他抬了抬下巴,“进你洞穴看看。”

黑龙立刻荡漾的一翘尾巴——哎呀,美人要来他的窝啊,快来快来!

它绅士的一抬爪,“请进。”

说罢,当先在前边领路。

重渊在后边慢悠悠的跟上。

一进了洞穴,扑面而来就是一股醇厚的酒香味,味道浓郁的都快在空气里结成水滴了。

黑龙摆摆尾巴,有点奇怪,“咦?我就四百多年前喝的酩酊大醉在这里睡着了,这么多年这酒气还没散了?”

它四爪撑在地上往前边走去,越走酒味越浓,等转过一个弯来到一个空旷的地方时,它一瞬间张大了嘴巴,眼睛成功瞪的铜陵大,整个身子都僵住了。

重渊嫌它挡路碍事,直接把它扇到一边去,往前一看,也惊住了。

只见面前巨大的洞穴之中堆放着一个又一个的酒坛子,洞穴不知道被挖了有多深,宽广程度和半个魔宫有的一拼,整个洞穴满满的都是酒坛子,大概整个酒城里的酒都到这里来了。

就在满目的酒坛子前方,站着一个着黑衣的人。

他背对着他们,手里握着那柄断剑,一直不曾回头,也不知在做什么。

但重渊显然更在意酒坛子的事情,他侧过头幽幽的扫了黑龙一眼,淡淡道:“酒城最近发生了一件事情,所有的酒一夜之间不翼而飞,查不到任何线索,城民们找了几天都不见踪影。”

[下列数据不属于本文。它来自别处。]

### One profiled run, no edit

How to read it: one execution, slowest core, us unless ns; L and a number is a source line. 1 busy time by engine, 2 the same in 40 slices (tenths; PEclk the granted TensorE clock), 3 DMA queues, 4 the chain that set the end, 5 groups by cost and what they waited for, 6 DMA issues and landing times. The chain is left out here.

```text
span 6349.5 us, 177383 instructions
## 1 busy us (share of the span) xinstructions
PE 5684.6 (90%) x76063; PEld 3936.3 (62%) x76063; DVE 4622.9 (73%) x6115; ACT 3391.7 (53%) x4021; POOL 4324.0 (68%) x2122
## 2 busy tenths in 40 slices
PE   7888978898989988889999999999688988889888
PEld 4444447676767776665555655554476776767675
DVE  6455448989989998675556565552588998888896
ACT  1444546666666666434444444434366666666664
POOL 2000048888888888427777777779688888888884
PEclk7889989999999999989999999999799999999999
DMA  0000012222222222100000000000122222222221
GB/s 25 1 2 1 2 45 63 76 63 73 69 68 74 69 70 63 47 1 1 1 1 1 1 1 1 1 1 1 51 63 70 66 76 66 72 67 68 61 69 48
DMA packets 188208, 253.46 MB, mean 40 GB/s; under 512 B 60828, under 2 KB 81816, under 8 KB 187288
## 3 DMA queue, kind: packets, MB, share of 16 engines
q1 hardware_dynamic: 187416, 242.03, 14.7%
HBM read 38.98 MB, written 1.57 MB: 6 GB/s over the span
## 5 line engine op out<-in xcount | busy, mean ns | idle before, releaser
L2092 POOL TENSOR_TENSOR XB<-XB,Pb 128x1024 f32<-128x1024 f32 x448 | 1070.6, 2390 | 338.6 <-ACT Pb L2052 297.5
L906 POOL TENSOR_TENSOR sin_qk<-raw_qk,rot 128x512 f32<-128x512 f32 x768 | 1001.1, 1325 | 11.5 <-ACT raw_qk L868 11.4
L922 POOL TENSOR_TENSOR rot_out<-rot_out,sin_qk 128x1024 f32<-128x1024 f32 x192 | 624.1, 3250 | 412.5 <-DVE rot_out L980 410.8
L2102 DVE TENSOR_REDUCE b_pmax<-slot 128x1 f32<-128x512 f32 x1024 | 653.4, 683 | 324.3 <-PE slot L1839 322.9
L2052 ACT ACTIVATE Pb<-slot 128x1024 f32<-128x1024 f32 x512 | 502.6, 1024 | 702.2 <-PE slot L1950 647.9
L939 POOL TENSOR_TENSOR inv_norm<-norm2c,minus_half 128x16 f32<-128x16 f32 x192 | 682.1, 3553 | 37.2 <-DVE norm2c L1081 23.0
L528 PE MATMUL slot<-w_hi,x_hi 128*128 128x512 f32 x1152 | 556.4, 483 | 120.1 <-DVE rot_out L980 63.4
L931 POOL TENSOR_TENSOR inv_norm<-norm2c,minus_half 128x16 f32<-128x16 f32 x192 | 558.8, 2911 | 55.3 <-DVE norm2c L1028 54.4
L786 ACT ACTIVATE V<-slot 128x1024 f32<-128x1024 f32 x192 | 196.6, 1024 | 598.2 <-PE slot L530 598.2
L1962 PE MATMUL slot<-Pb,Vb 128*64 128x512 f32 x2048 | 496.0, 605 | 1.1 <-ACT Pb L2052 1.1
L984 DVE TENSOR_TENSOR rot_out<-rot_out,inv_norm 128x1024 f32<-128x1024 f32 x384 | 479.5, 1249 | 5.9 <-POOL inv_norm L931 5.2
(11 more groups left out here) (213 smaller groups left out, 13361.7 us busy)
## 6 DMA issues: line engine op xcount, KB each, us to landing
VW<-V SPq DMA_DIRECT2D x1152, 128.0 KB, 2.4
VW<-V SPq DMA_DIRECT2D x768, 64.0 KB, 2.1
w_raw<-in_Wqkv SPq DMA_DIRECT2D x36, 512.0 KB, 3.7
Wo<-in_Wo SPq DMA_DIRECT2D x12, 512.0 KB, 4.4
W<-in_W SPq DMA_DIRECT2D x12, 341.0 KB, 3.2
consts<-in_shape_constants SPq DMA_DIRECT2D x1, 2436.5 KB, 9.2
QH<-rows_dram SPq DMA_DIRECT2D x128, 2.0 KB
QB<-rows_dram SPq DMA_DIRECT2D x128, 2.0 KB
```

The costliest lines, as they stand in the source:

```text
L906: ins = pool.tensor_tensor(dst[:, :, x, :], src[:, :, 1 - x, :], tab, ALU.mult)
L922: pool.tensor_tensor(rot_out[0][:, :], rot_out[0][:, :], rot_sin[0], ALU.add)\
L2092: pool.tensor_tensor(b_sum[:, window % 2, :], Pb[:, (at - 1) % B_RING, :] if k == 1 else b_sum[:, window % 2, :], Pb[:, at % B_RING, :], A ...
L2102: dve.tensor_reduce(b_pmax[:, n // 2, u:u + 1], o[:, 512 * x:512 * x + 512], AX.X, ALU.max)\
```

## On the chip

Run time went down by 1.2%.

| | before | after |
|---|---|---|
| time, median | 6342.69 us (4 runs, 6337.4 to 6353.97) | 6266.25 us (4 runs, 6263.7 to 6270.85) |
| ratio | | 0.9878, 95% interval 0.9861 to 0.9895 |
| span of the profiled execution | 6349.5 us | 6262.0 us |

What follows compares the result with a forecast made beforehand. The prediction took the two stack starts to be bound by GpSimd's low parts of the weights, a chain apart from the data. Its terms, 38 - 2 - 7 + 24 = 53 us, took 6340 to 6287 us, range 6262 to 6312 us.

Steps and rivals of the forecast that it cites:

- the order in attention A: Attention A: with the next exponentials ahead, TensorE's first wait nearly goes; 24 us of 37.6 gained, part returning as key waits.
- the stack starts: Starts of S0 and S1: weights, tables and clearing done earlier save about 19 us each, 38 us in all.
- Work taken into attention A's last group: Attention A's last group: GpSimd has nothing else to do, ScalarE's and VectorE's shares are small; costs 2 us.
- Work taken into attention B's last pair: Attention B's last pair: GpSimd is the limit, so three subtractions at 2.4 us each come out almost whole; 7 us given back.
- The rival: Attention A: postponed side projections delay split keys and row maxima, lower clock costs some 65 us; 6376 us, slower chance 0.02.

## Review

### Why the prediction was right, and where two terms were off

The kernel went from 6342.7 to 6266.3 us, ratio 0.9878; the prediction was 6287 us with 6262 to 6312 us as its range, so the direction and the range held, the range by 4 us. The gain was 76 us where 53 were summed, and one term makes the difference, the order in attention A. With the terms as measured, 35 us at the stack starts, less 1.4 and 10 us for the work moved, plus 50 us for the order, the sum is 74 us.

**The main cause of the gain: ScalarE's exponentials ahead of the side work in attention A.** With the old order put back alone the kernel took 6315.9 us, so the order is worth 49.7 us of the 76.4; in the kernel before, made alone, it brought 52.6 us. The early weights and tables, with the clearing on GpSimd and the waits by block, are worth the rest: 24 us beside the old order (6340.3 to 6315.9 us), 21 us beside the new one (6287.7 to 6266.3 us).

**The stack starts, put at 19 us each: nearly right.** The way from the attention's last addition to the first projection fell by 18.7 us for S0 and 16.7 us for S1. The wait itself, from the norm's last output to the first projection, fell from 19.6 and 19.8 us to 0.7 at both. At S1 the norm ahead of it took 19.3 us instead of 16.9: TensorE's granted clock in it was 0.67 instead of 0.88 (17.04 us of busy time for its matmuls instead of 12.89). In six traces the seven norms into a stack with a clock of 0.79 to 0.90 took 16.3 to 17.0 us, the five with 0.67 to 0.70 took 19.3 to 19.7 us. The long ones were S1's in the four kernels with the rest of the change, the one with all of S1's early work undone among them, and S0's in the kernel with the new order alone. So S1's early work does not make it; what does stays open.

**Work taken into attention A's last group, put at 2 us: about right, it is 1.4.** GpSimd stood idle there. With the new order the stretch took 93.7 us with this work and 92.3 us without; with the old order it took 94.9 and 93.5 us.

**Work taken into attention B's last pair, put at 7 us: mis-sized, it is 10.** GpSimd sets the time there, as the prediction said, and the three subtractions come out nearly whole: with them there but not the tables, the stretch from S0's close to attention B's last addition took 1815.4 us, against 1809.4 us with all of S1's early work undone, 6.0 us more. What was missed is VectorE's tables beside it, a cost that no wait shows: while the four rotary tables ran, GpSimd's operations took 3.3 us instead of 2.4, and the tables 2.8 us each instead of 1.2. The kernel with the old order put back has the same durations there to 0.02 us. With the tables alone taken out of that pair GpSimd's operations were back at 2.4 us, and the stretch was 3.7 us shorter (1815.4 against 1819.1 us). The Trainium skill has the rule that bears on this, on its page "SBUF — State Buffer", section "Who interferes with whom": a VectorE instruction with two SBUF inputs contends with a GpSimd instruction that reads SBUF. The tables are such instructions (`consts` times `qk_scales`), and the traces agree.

黑龙猛的一抖,举爪发誓:“绝对不是我干的,我一觉睡醒就忙着出去找冻我尾巴的人了,我都不知道洞穴里有这么多酒,不然我能让你们进来么?”

重渊“唔”了一声,点了点头,“似乎有点道理。”

黑龙松了口气。

重渊又道:“但这都是你的一面之词,事实是酒在你洞穴里,而洞穴里只有你一条龙。”

黑龙百口莫辩,愁的鳞片都快秃了——真不是我干的!

哪个杀千刀的偷了酒嫁祸我!?

重渊也觉得这事有点奇怪,看黑龙的样子的确不像撒谎,但酒又的确在它洞穴里,难不成是它被人控制了?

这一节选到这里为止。